Yeah, that was a gamble. My retirement wasn't on the line though, we were financially okay in that department, along with paying for college, etc. After devoting a lot of time reading studies on the division of housework in modern American families, I decided that it was likely to improve and focused on that. It's hard to visualize the counterfactual, how I would have felt if we were still dealing with this. But I tend to be data driven and the numbers for married people are generally better than unmarried.

If my husband never made money at all, I wouldn't have married him. Financial security is a huge factor to me. He was always a good earner, just an even better spender until he made so much it'd be difficult to spend it.


So you married an immature man who treated you badly, but that's ok because money?


He treated me poorly in a way that the majority of men treat their wives poorly. In most American households, women do the majority of housework. So, uh, yeah, like most women in hetero couplings, who stay married, I tolerated this suboptimal yet common condition until it subsided. My decision to do so was less about money and more about wanting to be married to a man.


That's pathetic. Why would you even want to be married to a man if you think the majority of men treat their wives poorly?


OP has since clarified that her situation is substantially different from mine. I had garden-variety housekeeping issues that are normal. Why would I want to be married when being married sometimes produces conflict, unequal balances etc?
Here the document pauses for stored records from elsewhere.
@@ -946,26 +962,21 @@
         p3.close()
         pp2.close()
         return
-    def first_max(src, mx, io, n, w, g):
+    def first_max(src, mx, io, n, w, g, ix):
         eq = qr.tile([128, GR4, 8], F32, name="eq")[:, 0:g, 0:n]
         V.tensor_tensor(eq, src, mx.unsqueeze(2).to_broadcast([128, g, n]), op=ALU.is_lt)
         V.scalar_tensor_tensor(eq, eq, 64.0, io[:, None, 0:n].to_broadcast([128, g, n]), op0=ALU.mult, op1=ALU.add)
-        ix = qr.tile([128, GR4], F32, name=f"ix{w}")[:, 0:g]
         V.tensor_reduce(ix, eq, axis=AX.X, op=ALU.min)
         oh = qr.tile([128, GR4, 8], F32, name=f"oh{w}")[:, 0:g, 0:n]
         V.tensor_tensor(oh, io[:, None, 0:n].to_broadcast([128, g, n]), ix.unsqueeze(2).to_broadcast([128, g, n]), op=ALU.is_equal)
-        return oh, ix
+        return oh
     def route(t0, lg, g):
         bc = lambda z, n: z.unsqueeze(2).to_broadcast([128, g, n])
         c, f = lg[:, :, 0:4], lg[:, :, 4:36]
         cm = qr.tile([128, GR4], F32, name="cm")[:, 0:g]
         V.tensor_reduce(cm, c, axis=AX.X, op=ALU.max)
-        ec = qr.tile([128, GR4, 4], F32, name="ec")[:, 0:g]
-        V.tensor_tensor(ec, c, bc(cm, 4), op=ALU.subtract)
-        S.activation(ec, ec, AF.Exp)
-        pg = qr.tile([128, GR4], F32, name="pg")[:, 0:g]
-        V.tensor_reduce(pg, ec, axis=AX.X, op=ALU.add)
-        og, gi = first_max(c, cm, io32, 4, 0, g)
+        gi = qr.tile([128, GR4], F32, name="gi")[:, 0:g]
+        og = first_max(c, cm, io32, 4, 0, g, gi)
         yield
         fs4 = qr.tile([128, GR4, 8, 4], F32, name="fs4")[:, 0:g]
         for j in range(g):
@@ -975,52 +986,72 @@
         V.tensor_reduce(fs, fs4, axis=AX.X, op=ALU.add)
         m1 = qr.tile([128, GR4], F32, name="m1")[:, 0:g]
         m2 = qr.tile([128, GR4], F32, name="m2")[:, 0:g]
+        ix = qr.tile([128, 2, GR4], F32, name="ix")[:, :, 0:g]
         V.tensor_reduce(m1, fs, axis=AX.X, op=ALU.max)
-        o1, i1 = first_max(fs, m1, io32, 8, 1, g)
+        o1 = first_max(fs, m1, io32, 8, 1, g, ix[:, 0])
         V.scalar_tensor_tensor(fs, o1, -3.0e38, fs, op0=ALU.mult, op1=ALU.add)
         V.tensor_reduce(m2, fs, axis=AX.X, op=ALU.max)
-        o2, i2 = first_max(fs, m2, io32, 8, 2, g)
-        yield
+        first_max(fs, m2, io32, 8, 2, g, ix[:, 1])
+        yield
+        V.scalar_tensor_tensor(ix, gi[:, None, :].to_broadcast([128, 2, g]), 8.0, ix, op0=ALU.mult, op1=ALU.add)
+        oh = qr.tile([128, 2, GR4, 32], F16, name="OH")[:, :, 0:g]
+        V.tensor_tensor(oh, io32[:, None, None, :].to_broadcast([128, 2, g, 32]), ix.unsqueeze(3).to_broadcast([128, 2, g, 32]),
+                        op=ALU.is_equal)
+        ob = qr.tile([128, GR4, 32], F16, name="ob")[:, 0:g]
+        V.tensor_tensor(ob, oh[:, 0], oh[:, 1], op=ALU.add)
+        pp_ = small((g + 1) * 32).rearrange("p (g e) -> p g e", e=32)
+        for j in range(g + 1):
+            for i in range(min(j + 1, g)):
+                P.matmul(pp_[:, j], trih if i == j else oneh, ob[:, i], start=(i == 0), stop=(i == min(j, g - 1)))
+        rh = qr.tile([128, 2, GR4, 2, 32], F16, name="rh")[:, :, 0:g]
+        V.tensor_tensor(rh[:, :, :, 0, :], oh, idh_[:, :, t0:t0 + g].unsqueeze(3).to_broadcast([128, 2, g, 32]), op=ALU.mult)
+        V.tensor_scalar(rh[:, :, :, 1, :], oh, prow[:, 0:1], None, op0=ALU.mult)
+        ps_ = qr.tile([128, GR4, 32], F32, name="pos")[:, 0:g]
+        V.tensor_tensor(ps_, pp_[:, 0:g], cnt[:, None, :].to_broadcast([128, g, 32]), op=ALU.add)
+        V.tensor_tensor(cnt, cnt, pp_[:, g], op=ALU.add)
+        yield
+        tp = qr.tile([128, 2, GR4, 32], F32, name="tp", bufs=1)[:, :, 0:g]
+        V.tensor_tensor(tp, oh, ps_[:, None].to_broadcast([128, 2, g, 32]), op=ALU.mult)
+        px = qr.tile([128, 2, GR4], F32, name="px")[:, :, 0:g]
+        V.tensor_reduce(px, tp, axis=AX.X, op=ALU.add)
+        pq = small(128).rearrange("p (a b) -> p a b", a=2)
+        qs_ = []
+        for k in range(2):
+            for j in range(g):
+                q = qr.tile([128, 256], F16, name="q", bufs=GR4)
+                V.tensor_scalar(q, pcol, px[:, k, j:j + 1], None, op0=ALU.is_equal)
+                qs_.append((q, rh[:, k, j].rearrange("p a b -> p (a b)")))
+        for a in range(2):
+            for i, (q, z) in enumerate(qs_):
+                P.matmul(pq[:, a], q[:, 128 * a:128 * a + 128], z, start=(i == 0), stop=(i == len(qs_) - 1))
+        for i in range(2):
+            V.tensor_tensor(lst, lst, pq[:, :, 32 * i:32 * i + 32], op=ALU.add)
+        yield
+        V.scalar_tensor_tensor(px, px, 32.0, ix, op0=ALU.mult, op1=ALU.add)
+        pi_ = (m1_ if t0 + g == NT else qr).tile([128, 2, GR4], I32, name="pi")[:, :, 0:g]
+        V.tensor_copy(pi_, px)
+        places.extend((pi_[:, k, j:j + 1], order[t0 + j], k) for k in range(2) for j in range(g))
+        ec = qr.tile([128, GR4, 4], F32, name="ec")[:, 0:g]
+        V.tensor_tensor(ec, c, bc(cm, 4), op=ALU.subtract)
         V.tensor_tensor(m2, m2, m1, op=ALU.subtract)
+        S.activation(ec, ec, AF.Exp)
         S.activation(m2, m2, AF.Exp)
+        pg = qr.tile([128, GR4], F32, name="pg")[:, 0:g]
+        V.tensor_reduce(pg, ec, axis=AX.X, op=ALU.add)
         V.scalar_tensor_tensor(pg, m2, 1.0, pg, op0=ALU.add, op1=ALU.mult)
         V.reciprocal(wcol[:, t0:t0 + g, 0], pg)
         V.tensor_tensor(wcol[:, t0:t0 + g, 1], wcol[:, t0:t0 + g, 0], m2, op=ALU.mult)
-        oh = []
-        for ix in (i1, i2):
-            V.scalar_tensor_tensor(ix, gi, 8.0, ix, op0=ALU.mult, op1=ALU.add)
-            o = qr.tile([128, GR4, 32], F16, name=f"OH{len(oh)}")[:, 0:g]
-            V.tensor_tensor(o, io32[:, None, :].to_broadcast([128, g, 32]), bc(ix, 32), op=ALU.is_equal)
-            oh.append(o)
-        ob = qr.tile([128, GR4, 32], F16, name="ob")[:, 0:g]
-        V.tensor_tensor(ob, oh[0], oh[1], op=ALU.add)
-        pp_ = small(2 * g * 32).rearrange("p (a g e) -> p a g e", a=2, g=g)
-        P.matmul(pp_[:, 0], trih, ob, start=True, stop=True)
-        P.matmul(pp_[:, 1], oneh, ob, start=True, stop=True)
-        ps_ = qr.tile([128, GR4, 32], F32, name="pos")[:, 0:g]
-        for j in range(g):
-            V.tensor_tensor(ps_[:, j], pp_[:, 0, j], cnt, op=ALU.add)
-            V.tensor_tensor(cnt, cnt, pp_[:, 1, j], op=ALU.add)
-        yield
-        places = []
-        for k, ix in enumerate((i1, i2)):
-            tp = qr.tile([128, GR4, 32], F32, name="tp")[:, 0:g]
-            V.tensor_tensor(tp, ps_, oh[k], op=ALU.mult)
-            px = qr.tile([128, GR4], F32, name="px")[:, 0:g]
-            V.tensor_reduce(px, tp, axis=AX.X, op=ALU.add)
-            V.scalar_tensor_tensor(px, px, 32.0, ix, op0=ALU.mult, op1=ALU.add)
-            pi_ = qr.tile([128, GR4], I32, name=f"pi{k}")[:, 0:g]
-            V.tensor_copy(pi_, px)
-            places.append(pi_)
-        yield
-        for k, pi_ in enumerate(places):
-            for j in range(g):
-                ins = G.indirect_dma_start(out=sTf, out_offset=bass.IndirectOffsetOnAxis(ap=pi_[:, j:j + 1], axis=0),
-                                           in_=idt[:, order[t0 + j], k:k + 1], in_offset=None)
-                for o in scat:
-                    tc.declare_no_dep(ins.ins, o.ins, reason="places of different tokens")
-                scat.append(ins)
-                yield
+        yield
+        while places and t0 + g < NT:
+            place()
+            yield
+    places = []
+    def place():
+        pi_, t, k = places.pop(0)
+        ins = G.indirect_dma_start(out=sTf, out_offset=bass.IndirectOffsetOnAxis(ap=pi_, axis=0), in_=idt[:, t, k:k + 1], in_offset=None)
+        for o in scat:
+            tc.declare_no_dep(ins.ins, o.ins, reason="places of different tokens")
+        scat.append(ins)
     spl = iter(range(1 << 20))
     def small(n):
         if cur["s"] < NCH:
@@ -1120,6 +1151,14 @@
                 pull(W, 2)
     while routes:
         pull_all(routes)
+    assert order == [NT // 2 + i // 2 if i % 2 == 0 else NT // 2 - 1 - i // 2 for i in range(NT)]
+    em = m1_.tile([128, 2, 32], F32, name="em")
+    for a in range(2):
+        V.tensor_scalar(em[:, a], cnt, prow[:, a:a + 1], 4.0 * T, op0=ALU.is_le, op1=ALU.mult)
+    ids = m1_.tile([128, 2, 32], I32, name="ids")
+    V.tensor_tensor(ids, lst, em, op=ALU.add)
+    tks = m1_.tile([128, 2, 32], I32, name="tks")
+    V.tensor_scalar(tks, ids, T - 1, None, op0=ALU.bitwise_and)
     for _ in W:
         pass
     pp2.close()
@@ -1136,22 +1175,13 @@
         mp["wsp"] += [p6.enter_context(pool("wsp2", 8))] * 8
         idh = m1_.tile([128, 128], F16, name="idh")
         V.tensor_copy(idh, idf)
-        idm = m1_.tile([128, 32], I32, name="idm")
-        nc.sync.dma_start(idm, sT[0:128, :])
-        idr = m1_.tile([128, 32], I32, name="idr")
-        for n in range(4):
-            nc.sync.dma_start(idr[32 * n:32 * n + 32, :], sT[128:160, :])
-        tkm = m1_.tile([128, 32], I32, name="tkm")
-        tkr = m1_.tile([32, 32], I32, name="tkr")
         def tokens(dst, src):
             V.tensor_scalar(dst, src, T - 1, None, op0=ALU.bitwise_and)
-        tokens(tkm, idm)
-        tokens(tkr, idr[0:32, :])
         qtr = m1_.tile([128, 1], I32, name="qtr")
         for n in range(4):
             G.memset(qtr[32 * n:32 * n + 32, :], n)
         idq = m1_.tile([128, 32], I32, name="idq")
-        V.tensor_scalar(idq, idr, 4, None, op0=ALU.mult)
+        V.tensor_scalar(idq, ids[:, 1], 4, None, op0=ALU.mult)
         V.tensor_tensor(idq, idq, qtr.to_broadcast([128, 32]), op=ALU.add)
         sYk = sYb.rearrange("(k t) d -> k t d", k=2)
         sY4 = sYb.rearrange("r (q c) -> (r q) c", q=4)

Because I consider these things to be part of the human condition.


Well, that's convenient for these useless spouses, because they do not. Men don't stay in relationships that make their lives more difficult.


Au contraire. That’s just it. They didn’t understand that adulting and raising children and maintain a house was actually a lot of constant effort. But they stay in these “relationships” that have more responsibilities, but don’t ID them or do them. Their life is more difficult because their wife and kids keep asking them to do stuff. But they won’t do it, and they certainly won’t do it proactively or on their own accord.